To general surprise, the US leader on Saturday broke with decades of precedent to announce that he would seek approval from Congress for action against Syria's alleged use of chemical weapons.
Why is AFP lying about this? The Iraq War Resolution was passed by Congress in October 2002.
This effectively pushed military action back until at least September 9, when US lawmakers return from their summer recess.
Obama insisted that he reserves the right to strike regardless of Congress's decision, and a White House official said the pause would also allow him time to build international support.
"We had a feeling of disappointment. We were expecting things to be quicker, that a strike would be imminent... But we believe Congress will approve a strike," said Samir Nashar, a top official at the Syrian National Coalition.
Nashar said the coalition was confident that Arab foreign ministers who meet Sunday in Cairo would give "very strong support" to US-led military action.
"The coalition will get in touch with Arab countries and Turkey so that they cooperate as much as possible with the United States," he said.
"We will try to push these countries to take part in the military operation, which will greatly alleviate the suffering of Syrians."
Obama travels to Russia next week for a G20 Summit that will now be overshadowed by the crisis.
Officials said Obama would lobby world powers on the sidelines of the St Petersburg summit, while at home the White House was reaching out to lawmakers.

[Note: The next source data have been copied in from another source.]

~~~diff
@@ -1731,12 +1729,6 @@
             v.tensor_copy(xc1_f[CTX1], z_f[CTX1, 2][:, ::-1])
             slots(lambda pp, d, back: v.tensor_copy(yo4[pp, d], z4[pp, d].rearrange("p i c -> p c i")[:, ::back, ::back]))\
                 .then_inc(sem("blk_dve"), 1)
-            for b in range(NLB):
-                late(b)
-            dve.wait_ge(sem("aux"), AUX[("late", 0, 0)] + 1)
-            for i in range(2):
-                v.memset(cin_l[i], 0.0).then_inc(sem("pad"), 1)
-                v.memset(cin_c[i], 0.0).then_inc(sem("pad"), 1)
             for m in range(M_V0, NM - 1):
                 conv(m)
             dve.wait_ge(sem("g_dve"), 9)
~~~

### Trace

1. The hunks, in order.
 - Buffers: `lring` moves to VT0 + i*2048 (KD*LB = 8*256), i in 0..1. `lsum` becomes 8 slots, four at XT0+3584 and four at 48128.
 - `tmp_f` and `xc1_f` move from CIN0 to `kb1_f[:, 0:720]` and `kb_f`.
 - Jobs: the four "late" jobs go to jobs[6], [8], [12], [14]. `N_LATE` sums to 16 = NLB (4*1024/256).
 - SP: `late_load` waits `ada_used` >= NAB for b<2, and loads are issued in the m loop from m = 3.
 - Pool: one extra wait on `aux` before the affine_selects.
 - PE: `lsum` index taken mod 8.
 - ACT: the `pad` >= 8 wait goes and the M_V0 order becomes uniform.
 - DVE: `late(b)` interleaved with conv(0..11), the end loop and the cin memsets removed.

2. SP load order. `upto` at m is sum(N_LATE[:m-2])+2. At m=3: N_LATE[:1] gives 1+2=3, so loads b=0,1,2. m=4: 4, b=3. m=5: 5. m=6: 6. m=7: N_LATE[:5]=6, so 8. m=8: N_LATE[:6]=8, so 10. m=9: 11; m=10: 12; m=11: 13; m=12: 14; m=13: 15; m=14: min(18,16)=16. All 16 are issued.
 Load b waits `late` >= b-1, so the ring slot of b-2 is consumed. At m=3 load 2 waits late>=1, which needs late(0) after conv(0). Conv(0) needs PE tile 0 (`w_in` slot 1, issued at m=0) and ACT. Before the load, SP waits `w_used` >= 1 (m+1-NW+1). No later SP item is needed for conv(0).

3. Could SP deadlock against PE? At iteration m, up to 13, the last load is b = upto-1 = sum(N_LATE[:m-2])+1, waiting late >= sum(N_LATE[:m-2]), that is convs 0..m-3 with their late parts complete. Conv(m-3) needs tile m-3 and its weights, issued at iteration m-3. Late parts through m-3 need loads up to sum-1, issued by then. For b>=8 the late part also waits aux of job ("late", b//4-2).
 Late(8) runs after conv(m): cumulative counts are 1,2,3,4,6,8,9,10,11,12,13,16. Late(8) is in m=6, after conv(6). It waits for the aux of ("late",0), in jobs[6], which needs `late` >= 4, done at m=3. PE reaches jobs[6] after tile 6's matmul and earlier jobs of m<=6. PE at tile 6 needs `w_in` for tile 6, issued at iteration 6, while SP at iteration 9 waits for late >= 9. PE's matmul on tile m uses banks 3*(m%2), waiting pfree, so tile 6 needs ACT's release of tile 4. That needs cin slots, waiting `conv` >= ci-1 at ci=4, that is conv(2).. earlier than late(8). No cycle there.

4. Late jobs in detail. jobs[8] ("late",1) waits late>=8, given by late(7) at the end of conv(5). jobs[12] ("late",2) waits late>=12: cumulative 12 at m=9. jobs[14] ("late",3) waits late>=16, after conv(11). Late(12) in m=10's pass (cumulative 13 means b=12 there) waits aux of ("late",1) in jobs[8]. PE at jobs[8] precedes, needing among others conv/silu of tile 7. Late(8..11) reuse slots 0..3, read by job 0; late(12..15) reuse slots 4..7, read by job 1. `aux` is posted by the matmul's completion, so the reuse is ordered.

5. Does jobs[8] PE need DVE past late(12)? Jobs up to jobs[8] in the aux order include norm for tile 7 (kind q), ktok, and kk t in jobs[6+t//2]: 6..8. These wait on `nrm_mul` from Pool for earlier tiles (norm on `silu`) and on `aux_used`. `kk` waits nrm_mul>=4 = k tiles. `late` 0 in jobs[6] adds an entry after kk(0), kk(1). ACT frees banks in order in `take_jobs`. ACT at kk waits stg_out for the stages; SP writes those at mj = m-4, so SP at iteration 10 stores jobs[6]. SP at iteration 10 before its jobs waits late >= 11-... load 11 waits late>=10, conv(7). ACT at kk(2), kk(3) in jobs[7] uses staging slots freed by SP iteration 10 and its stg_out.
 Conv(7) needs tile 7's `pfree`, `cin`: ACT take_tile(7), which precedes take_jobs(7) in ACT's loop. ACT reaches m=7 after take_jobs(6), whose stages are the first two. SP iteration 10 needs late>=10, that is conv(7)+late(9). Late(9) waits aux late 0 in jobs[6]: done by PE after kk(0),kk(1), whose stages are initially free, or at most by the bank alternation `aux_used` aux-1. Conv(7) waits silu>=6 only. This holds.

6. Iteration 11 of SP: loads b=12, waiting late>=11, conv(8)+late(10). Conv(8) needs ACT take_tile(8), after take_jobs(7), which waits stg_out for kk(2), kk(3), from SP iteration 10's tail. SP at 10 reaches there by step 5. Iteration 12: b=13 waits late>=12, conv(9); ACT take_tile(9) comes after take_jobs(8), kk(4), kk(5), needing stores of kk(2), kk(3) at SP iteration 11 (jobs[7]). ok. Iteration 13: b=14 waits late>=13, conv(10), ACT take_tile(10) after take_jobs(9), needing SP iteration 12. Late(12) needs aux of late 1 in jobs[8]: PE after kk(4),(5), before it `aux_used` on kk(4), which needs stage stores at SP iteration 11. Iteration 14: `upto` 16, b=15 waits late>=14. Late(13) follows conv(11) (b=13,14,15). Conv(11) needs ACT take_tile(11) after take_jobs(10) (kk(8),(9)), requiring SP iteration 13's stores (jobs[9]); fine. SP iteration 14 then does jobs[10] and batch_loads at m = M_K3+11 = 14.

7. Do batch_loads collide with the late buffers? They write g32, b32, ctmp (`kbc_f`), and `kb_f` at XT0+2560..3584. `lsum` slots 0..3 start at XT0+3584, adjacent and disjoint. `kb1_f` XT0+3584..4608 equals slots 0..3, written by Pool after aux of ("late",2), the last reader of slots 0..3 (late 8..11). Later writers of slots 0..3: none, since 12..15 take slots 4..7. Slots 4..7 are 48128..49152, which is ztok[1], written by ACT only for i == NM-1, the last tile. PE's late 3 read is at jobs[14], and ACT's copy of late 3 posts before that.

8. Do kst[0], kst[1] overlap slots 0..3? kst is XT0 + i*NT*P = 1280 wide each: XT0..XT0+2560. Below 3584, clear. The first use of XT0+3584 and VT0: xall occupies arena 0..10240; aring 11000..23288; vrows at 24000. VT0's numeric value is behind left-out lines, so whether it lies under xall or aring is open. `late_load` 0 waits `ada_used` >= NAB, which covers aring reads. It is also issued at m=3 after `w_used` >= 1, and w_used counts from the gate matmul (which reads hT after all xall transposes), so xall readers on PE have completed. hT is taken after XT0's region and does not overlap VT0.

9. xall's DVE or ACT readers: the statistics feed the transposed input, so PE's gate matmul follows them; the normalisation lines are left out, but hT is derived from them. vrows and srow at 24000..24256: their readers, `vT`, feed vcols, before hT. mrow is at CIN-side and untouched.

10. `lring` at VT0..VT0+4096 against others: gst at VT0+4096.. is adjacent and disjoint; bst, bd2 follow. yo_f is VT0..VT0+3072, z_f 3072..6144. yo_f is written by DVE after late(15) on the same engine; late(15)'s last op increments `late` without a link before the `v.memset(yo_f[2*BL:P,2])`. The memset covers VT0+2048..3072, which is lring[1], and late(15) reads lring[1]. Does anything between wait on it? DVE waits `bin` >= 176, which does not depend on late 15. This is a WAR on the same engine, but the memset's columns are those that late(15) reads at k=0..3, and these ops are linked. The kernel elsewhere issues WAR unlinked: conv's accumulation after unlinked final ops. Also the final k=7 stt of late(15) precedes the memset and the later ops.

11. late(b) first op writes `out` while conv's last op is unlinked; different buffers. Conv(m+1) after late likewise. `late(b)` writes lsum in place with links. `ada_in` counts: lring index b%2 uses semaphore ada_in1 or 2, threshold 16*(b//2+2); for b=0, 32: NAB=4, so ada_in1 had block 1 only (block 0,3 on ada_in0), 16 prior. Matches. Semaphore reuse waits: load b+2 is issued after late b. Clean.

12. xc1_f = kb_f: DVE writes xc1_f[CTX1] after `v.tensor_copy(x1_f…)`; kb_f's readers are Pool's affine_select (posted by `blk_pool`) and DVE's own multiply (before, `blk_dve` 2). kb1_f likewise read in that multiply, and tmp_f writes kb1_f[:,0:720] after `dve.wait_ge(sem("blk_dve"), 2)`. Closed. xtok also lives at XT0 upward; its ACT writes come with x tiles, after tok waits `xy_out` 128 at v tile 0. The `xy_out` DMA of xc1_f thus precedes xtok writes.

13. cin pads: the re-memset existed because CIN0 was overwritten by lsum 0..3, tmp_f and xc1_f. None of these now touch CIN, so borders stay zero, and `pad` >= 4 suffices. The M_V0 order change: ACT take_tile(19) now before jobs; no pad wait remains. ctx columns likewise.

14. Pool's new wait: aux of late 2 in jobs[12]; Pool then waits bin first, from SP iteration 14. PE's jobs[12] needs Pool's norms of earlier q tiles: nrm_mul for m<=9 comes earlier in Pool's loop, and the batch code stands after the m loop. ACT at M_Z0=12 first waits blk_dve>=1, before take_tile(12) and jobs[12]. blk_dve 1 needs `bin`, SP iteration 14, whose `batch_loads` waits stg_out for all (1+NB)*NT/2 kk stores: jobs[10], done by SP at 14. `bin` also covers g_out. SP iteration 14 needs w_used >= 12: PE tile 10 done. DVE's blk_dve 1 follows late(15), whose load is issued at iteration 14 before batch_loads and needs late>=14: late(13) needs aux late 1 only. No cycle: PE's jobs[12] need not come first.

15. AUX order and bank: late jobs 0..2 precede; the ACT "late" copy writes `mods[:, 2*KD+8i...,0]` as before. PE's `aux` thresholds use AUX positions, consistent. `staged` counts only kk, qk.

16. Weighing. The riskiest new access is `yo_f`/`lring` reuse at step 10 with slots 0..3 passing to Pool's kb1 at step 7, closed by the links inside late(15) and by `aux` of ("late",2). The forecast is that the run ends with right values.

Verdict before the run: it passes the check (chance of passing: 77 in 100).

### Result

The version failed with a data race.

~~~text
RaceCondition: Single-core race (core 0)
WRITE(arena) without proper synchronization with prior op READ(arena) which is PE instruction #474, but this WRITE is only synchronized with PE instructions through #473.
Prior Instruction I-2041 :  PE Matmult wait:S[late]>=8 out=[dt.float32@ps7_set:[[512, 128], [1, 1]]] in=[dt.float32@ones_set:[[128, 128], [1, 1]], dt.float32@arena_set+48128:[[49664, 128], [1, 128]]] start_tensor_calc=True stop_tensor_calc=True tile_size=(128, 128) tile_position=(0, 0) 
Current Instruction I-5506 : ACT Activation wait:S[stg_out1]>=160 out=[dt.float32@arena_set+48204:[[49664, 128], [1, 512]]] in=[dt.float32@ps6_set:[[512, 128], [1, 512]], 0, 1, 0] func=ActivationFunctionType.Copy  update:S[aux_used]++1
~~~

But the toughest battle, and perhaps the most dangerous for Obama's credibility, may yet be with his own former colleagues in Congress, where support for strikes is far from assured.
Obama's Democrats control the Senate but the House of Representatives is in the hands of his Republican foes and both sides are divided on the issue, making the outcome uncertain.
Indeed, observers warned that Obama faces the same fate as Prime Minister David Cameron, who on Thursday lost his own vote on authorising military action in the British parliament.
"The chairman of the joint chiefs has informed me that we are prepared to strike whenever we choose," Obama warned during an address in the White House Rose Garden.